Tabletki

105 7 6
                                    

!!TW!! Rozdział zawiera scenę z sh(self harm).

Pov: Chuuya Nakahara

Ugh.. — Burknąłem po przeczytaniu wiadomości od Dazai'a. Kolejna laska na jedną noc, huh?

Akurat wracałem z próby, nie miałem zamiaru wracać do domu ani łazić samemu po mieście, więc napisałem do swojego przyjaciela- Akutagawy.

20 minut później byłem już pod jego domem. Zapukałem więc dwa razy czekając na odpowiedź. Otworzyła mi młoda ciemnowłosa kobieta.

— Chuuya! Cześć, Ryunosuke jest w kuchni. Robi obiad. — Powiedziała z delikatnym uśmiechem. Przesunęła się w drzwiach robiąc mi miejsce.

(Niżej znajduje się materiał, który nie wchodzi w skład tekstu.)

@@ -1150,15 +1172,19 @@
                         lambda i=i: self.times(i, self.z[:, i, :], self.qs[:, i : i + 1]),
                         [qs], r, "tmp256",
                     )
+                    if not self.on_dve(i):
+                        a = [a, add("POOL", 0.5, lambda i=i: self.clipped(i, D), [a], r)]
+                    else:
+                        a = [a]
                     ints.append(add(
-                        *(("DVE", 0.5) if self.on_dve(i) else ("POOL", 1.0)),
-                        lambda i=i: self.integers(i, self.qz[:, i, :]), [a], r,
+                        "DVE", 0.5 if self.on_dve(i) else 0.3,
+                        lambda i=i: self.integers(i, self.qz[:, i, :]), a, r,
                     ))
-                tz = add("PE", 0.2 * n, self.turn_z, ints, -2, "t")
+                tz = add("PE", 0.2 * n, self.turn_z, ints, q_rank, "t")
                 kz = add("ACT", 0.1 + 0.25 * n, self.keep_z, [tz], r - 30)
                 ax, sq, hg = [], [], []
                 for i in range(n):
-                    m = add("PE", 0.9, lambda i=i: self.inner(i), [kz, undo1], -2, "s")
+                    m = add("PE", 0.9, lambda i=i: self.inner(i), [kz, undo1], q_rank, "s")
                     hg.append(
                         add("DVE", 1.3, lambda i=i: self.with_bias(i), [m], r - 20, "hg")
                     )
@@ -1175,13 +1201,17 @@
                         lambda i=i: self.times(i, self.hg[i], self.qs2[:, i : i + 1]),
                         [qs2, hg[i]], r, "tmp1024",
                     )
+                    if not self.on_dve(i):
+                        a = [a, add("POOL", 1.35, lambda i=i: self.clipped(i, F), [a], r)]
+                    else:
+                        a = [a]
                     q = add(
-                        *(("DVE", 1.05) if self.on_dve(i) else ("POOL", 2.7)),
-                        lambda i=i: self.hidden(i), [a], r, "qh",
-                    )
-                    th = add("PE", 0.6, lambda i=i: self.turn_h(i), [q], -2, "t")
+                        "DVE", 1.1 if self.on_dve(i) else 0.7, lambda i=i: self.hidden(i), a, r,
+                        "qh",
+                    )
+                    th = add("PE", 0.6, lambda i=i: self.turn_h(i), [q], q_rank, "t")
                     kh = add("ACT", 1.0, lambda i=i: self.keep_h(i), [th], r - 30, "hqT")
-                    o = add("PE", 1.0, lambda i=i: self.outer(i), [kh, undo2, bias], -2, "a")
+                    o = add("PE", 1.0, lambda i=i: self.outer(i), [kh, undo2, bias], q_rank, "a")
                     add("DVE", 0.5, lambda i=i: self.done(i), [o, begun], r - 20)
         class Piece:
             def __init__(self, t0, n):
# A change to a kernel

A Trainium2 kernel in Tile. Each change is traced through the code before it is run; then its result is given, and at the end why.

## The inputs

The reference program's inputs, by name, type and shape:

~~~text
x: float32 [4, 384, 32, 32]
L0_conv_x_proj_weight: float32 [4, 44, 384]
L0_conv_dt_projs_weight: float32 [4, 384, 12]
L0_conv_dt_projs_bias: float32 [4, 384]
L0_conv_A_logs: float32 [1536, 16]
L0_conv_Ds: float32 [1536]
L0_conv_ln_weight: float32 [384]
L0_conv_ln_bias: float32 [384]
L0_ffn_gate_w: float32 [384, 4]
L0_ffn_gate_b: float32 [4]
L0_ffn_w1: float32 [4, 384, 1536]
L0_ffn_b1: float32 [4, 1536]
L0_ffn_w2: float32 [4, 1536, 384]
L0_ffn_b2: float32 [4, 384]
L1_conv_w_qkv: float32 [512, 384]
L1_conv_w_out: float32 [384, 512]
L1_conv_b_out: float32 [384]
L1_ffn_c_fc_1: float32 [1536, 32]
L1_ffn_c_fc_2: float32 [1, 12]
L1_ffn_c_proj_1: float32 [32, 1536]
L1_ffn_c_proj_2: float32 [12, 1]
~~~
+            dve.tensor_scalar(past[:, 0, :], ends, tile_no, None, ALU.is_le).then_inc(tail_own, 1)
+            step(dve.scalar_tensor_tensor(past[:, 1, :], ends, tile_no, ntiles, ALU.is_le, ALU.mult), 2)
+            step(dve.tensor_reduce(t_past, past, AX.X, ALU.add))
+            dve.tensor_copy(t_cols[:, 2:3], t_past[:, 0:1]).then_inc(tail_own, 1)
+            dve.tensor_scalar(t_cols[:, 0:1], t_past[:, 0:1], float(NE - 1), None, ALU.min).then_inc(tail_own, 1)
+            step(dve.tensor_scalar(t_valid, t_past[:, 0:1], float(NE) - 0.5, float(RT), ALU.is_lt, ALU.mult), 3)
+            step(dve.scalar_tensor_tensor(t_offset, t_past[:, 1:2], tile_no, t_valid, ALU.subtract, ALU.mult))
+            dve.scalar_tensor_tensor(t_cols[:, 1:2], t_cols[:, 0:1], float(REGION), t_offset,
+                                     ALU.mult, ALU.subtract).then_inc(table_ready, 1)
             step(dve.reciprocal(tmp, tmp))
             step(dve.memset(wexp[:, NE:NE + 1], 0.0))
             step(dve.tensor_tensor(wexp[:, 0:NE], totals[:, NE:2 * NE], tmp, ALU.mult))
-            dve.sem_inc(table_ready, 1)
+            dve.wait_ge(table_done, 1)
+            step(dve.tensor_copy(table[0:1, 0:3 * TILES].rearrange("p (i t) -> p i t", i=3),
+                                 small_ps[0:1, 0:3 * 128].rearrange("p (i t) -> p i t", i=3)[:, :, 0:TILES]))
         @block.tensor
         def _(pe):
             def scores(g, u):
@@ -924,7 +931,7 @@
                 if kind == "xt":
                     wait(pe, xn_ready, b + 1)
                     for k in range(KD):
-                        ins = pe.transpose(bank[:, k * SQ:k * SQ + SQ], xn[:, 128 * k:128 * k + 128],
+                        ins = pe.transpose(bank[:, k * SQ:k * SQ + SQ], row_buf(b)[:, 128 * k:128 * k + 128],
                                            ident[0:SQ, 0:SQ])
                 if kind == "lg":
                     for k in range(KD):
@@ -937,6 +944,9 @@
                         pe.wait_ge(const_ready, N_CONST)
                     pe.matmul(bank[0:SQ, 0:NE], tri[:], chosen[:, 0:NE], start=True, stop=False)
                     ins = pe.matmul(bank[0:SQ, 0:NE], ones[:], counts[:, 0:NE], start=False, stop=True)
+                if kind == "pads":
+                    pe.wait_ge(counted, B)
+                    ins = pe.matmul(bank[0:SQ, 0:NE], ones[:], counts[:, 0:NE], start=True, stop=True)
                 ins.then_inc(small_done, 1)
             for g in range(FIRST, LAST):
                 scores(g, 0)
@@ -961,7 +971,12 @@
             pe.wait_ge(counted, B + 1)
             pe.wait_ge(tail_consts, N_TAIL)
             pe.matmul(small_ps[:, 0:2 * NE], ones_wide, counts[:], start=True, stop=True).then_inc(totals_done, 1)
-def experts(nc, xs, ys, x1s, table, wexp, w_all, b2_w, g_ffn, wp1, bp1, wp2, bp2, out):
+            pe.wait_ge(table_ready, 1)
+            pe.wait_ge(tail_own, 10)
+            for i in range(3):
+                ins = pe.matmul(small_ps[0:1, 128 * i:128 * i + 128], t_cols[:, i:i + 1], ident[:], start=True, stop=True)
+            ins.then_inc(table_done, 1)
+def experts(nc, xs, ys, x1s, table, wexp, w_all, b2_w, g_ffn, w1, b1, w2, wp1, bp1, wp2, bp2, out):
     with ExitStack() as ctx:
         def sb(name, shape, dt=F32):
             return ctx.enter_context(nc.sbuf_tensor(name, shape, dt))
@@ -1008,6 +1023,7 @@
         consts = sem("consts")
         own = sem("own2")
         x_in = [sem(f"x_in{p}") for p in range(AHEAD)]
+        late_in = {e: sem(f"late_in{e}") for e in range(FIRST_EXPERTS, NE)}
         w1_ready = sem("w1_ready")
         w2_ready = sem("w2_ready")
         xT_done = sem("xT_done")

— Hej, dzięki. — Poklepałem ją po głowie po zdjęciu butów i wszedłem do dobrze mi znanej kuchni.

— Dzień dobry pani domu~ — Uśmiechnąłem się szeroko opierając się pośladkami o blat obok kuchenki przy której stał Akutagawa.

Gin i Ryuu są sierotami. Ich rodzice umarli, gdy byli małymi gówniarzami. Wychowywał ich ich stary wujek-Hirostu. Wciąż żyje, ale uznali, że nie chcą mu już przeszkadzać. Wyprowadzili się do małej kawalerki. Ryuu śpi na rozkładanej kanapie, a Gin ma swój pokój. To zabawne...Nie wiem czy mógłbym się tak dla kogoś poświęcić. Chociaż pewnie z rodziną jest inaczej...Wspierają się i kochają bezgranicznie. Akutagawa nie widzi świata poza Gin, jest dla niego najważniejsza.

— Chuuya? A ty co tutaj robisz? — Spytał smażąc na patelni ryż z warzywami.

— Dazai znowu przytargał jakąś dziwkę, nie mam zamiaru ich słuchać. Jak on może tak robić?! Do tego są love hotele albo zwykłe hotele...Ugh. —

— Doprawdy to odrażające... — Mruknął pod nosem obojętnie.

Wyjął z szafki trzy talerze i wszystko nałożył. Dla siebie najmniejszą porcje- jak zawsze. Czasami się o niego martwię, ale on nie chce nic mówić.

Zasiadliśmy wszyscy przy stole i w spokoju gadaliśmy. Gin opowiadała o swojej szkole. Jest już w klasie maturalnej...jest taka duża. Nie pamiętam kiedy to zleciało...Znam ich od dzieciaka. Jeszcze niedawno miała metr wzrostu i bawiła się ze mną i innymi dzieciakami na placu zabaw.

— Ah tak, Gin.. Przyjdzie dziś wieczorem Ji-Atsushi, okej? Nie przeszkadza Ci to? — Spytał nagle młodszy chłopak kładąc dłoń na stole. Gdy tylko wspomniał imię swojego kolegi w jego oczach można było zobaczyć szczęście.

— Mhm, jasne. Nie jestem twoją córką tylko siostrą braciszku...Nie musisz mnie pytać o takie rzeczy. — Wstała od stołu i poprawiła włosy. — Idę do pokoju, wciągnęłam się w nowy serial. —

— Opowiedz mi później! — Krzyknął cicho Akutagawa kończąc jedzenie.

— Więc..Atsushi? Ten z pierwszego roku? —

— T-tak...Zżyliśmy się ze sobą. Nie mówiłem wam, bo wiesz jaka jest Higuchi. —

Przytaknąłem tylko. Reszta popołudnia minęła spokojnie dopóki nie dostałem wiadomości od Dazaia. Wysłał mi swoje zdjęcie bez koszulki. Nie żaden nudes czy coś..zwykłe zdjęcie na którym wystawia szyderczo język i jakby..macha mi.